A Gilan, in Iran – un paese dove essere omosessuali è punibile con reclusione, abusi e morte – una serie di filmati sui social network mostrano alcuni mullah impegnati in rapporti omosessuali. Il primo video, pubblicato il 18 luglio su Telegram, su un canale chiamato “Gilan News”, mostrava Reza Seghati, direttore generale dell’ufficio del ministero della Cultura nella provincia di Gilan, nel nord dell’Iran, mentre aveva rapporti con un altro uomo.

Il 21 luglio un altro filmato ritraeva Mohammad Safari, fondamentalista e membro del consiglio municipale di Anzali – anch’essa cittadina della provincia di Gilan –,  mentre fumava oppio e si masturbava guardando il cellulare, pratica vietata dalle istituzioni religiose del paese.

Poi il 30 luglio è emersa sui social media una presunta videochiamata esplicita tra due mullah, ossia le autorità religiose del regime. Il primo dei due è Mahdi Haghshenas, ex deputato dell’Ufficio per la propagazione della virtù e la prevenzione del vizio sempre nella provincia di Gilan, l’altro invece suo cognato. La diffusione di questi video contribuisce a evidenziare l’ipocrisia del regime.

Reazione del regime

Il dipartimento di orientamento culturale e islamico di Gilan ha rilasciato una dichiarazione il 22 luglio, in cui ha fatto riferimento al «sospetto passo falso del direttore dell'orientamento islamico a Gilan» e di «aver deferito il caso alle autorità giudiziarie», ma Seghati non avrebbe subìto finora alcuna azione legale e secondo i media iraniani sarebbe solo stato «sostituito» come direttore generale senza alcuna spiegazione

Invece il regime sta perseguendo la persona che ha pubblicato il video, tanto che l’utente ha affermato che diversi giorni dopo la pubblicazione del filmato su Telegram di essere stato minacciato di morte e che i suoi familiari sono stati sotto arresto in Iran per diverse ore. 
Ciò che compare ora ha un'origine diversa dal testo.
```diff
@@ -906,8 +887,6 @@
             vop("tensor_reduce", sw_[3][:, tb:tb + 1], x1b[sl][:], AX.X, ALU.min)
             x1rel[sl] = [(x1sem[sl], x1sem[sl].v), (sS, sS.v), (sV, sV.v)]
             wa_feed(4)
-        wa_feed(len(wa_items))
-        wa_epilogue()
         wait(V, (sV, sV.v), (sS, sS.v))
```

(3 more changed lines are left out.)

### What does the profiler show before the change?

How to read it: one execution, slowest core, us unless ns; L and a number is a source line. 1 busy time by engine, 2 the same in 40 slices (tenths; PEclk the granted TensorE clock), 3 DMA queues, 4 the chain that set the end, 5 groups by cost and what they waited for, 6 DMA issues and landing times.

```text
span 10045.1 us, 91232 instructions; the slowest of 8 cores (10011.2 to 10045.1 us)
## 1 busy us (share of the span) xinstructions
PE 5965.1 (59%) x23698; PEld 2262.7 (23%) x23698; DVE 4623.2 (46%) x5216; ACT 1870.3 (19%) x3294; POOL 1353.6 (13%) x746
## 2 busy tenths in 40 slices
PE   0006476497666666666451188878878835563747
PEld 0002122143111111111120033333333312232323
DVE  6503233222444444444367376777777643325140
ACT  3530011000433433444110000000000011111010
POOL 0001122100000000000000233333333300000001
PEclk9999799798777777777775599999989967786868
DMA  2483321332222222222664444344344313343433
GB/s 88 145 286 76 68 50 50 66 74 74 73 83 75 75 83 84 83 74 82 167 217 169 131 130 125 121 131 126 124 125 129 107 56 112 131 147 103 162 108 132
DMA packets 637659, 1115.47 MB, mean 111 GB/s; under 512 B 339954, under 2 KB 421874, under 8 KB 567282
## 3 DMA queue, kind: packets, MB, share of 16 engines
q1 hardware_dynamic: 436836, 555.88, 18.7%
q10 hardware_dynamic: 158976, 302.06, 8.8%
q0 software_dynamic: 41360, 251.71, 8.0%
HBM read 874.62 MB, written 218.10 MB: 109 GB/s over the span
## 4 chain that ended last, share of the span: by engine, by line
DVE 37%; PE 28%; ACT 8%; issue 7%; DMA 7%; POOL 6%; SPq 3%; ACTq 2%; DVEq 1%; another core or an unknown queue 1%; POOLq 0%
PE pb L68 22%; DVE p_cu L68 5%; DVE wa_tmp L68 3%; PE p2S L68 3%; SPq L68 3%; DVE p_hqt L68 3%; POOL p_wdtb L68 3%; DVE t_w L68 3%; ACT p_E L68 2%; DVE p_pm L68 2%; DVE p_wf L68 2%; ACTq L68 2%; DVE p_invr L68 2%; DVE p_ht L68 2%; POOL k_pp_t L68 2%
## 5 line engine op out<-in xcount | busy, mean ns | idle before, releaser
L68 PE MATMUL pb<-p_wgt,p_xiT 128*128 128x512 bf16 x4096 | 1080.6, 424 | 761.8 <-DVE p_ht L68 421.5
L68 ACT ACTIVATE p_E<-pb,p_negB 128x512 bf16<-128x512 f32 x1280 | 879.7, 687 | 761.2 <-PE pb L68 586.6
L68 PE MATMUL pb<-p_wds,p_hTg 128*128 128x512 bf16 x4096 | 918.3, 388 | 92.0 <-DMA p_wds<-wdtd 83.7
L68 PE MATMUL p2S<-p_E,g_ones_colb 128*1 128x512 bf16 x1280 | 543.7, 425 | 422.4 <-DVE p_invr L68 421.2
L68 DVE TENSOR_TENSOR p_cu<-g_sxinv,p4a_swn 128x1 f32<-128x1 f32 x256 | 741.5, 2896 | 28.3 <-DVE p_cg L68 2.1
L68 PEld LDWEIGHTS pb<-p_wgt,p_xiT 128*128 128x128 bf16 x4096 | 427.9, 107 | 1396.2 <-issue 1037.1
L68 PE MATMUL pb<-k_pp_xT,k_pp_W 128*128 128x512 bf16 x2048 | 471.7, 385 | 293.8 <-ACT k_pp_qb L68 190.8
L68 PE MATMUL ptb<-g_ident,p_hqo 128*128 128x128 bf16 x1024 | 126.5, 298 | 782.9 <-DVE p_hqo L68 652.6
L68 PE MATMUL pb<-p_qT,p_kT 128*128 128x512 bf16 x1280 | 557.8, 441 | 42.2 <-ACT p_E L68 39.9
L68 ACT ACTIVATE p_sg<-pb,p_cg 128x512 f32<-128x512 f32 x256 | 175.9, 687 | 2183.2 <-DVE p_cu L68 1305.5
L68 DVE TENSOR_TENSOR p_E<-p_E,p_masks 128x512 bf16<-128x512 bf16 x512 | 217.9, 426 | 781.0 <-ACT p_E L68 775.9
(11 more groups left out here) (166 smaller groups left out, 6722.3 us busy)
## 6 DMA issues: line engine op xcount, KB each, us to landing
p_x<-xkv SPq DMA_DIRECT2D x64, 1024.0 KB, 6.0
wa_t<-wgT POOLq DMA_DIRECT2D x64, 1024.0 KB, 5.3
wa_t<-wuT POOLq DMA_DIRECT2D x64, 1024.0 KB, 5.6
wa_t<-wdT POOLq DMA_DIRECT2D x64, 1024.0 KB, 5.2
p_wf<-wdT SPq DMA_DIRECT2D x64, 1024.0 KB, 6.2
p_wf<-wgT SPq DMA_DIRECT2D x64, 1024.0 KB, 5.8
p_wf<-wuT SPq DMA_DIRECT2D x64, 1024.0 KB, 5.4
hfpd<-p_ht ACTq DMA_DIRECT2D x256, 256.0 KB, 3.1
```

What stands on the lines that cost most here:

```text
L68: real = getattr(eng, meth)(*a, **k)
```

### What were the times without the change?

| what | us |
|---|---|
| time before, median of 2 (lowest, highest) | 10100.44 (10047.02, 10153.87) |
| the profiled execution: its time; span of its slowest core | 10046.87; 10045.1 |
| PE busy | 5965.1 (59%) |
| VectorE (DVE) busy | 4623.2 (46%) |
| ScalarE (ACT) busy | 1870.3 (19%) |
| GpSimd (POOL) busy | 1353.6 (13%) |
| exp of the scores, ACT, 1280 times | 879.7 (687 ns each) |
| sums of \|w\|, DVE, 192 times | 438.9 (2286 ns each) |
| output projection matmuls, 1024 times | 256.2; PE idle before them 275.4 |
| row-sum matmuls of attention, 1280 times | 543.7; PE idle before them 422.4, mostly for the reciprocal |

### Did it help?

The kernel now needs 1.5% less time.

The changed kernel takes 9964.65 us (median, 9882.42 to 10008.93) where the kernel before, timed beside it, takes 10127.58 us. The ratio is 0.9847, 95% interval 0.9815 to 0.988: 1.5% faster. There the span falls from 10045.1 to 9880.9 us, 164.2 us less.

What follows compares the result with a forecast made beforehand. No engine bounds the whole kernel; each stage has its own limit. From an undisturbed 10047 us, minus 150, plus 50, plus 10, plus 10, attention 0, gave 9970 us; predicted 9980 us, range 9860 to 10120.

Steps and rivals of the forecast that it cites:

Il vicepresidente del parlamento della Repubblica islamica, Mojtaba Zolnouri, ha dichiarato: «Il crimine di coloro che hanno diffuso questi video è maggiore di quello dei fornicatori». Mentre lo stesso dipartimento della Cultura ha messo in guardia dall’usare il video per «indebolire l’onorevole fronte culturale della rivoluzione islamica».

Ipocrisia

A poco più di un anno dall’inizio delle proteste in Iran, la diffusione di questi video sta scatenando indignazione sui social media. Gli utenti accusano i funzionari non per la loro vita privata ma per l’ipocrisia con cui governano il paese.

A esempio, Reza Seghati è un conservatore intransigente intenzionato restringere ulteriormente le libertà sociali delle donne e inasprire le norme sul velo obbligatorio. Nonostante sia stato definito un «campione dei valori islamici e della famiglia islamica» dai conservatori, questi video affermano che sta conducendo una doppia vita.

Haghshenas invece lo ricordano in molti per la condanna a Vida Movahed, una delle prime attiviste contro il velo obbligatorio, arrestata quando nel 2017 si tolse l’hijab e salì su una colonnina elettrica sventolando un velo bianco in segno di protesta.

Arash, un attivista iraniano che vive in Europa, ha detto che questi casi servono a denunciare l’ipocrisia del regime che impone con la forza la sua presunta morale» e aggiunge che per il paese «è arrivato il momento di fare un passo avanti sui diritti Lgbt».